Not coincidentally the PM made his statement before he travelled to Washington for his first formal meeting with President Trump and implications were expressed through the measuring rod of percentages of Gross Domestic Product (GDP) devoted to national security. He announced that government spending on defence (on the basis measured by NATO) would be increased to reach 2.5 per cent of GDP by 2027, from 2.3 per cent currently, and remain at that level for the rest of this Parliament. In the short term, the 2.5 per cent pledge is to be funded through cutting spending on development assistance from 0.5 per cent of Gross National Income today to 0.3 per cent in 2027.

The Prime Minister went on to say that: “Subject to economic and fiscal conditions, and aligned with our strategic and operational needs, we also set a clear ambition for defence spending to rise to 3 per cent of GDP in the next Parliament.”

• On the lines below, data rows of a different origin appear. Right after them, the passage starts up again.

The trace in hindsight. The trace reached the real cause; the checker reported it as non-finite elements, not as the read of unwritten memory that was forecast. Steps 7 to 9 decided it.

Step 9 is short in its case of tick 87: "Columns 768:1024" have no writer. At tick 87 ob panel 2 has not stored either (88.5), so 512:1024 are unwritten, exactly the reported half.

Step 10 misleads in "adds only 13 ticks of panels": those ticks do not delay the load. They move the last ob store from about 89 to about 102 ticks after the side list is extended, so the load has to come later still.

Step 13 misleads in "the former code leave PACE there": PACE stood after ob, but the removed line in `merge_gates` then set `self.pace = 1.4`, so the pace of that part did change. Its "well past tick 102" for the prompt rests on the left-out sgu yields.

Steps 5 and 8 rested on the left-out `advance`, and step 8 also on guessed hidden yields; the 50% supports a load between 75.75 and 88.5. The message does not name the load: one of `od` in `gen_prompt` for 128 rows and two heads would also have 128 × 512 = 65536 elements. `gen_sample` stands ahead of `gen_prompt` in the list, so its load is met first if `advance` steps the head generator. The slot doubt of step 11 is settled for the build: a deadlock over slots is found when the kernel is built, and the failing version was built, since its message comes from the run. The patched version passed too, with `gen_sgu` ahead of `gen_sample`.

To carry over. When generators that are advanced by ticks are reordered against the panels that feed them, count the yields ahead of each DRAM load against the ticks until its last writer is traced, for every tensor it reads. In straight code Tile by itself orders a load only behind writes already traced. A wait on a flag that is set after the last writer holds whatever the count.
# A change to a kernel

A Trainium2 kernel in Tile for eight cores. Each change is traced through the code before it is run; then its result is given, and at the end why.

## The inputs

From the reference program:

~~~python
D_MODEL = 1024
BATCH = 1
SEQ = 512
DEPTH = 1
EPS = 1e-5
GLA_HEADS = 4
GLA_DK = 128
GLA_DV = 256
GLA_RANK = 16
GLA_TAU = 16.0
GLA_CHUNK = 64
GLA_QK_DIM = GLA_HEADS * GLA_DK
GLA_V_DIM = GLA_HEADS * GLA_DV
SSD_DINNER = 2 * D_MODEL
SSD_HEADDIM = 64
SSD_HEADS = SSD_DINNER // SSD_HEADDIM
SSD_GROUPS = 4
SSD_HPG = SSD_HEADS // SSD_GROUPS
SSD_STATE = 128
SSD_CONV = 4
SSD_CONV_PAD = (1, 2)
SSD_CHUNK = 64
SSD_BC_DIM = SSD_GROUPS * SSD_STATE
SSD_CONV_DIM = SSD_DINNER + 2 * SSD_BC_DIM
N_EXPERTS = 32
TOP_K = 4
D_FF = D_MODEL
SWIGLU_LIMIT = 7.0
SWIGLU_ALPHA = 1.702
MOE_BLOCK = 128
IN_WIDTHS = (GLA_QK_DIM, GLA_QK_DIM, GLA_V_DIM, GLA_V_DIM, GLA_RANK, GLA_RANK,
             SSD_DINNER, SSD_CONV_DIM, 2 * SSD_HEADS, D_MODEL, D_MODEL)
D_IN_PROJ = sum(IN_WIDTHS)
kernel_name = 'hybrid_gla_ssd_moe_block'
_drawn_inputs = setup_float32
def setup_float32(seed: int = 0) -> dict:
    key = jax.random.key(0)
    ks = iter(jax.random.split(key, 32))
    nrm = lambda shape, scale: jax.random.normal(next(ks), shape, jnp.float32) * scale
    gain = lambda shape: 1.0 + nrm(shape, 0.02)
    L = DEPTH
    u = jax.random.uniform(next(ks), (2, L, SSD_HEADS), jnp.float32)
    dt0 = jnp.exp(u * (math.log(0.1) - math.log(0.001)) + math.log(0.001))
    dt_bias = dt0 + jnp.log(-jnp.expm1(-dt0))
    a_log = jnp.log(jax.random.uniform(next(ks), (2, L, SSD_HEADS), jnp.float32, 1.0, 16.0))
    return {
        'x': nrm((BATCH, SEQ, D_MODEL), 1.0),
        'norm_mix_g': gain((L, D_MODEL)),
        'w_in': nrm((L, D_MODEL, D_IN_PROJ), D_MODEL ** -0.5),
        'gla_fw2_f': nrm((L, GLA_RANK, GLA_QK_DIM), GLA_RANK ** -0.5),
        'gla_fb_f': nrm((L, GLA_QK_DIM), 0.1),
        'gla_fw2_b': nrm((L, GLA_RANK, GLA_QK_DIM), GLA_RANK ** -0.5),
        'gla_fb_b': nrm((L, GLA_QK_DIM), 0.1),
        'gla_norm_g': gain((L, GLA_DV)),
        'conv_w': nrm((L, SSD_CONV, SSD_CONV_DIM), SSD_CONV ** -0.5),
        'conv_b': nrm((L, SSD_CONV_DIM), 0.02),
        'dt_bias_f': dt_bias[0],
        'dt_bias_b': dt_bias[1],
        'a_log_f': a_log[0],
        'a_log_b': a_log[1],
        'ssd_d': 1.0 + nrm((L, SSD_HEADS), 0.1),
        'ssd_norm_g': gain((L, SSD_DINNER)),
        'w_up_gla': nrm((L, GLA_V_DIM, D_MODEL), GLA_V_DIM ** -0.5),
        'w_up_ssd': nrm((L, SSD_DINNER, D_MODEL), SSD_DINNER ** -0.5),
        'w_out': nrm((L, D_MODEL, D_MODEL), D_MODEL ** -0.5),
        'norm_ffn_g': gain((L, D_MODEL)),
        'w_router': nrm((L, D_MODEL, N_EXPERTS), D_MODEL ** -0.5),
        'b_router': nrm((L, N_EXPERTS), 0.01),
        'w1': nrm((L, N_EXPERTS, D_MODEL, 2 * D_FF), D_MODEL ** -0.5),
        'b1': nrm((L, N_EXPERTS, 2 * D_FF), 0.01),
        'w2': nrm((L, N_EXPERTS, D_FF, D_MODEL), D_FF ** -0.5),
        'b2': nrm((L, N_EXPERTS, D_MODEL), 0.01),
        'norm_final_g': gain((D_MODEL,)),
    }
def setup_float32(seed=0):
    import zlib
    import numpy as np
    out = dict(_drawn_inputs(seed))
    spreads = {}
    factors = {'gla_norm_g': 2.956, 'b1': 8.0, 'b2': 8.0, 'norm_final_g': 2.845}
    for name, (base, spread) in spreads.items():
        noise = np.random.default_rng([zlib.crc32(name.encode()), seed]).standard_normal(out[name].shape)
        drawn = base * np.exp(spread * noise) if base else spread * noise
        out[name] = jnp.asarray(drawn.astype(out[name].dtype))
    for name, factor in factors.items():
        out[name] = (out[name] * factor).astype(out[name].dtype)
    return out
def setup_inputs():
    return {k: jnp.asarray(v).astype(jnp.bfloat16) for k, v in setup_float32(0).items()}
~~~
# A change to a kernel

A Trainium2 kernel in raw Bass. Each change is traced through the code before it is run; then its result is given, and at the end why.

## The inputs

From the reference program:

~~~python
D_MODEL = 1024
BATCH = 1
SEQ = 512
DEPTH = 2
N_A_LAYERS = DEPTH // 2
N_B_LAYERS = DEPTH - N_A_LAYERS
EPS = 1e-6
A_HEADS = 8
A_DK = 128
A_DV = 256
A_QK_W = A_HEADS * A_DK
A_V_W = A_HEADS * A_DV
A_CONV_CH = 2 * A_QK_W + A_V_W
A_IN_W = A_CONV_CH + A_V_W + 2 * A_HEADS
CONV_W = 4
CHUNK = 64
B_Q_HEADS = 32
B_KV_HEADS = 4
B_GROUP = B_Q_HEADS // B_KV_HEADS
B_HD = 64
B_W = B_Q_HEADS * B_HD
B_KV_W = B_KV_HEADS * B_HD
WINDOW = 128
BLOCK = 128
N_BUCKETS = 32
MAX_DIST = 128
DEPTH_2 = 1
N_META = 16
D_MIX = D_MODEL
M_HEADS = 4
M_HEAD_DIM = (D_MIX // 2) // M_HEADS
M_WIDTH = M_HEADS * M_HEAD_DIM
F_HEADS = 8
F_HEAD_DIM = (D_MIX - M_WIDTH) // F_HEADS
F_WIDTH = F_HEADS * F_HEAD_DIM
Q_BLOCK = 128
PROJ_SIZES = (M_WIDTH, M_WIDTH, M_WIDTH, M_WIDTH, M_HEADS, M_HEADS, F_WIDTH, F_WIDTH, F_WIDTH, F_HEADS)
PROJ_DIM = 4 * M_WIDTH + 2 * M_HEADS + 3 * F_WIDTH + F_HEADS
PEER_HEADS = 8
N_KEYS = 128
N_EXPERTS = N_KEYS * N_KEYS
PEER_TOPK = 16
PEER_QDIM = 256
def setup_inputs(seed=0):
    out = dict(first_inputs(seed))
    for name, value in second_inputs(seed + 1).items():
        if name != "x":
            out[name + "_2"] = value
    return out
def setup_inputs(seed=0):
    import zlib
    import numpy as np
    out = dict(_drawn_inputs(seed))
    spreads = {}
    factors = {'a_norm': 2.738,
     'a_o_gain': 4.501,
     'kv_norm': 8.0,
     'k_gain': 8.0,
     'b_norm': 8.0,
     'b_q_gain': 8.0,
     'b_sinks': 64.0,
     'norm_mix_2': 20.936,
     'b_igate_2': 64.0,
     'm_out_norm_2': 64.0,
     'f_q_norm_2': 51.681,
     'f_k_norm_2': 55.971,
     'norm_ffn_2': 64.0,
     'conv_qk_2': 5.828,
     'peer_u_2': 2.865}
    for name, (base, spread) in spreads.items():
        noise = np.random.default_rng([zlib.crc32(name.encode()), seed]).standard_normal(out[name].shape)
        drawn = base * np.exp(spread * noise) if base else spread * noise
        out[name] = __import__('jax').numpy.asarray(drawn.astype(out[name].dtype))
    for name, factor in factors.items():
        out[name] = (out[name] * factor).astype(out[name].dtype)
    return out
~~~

Defence up, Foreign Aid halved

So what of the consequences in terms of policy and programmes? Taking into account that a significant part of the aid budget is spent on asylum seekers in the UK, the amount available for overseas aid might roughly halve. I leave it to others to spell out the consequences though they seem likely to risk major harm to some of the world’s poorest people and to the “soft power” element of the UK’s national security strategy.

Clearly there are major shortfalls in the defence programme that this increase can help rectify, though two years away. 

From the defence perspective, the increase to 2.5 per cent of GDP is worth broadly an addition of £6bn in the financial year 2027/28, an increase of around 10 per cent. The Ministry of Defence plans its programme over a ten-year forward period (particularly for major equipment programmes) and the implication of the Prime Minister’s statement is that it can confidently build an annual addition of this amount (uprated for the impact of economic growth on the size of UK GDP and for future inflation) into its forward plans.

Clearly there are major shortfalls in the defence programme that this increase can help rectify, though two years away. The shortcomings include inadequate force structures and major equipment particularly for the Army if the focus is to be on European security, the need to build up the trained strength of the Services, and weaknesses in the readiness of our forces for warfighting and in war stocks of spare parts, missiles and munitions (illuminated by the rate of usage in the conflict in Ukraine). To put these right will take time, money, and new supply chains. But were the Government’s aspirations to contribute militarily support towards a lasting truce in Ukraine to be achieved, there may well be further claims on the government’s financial Reserve in the next few years.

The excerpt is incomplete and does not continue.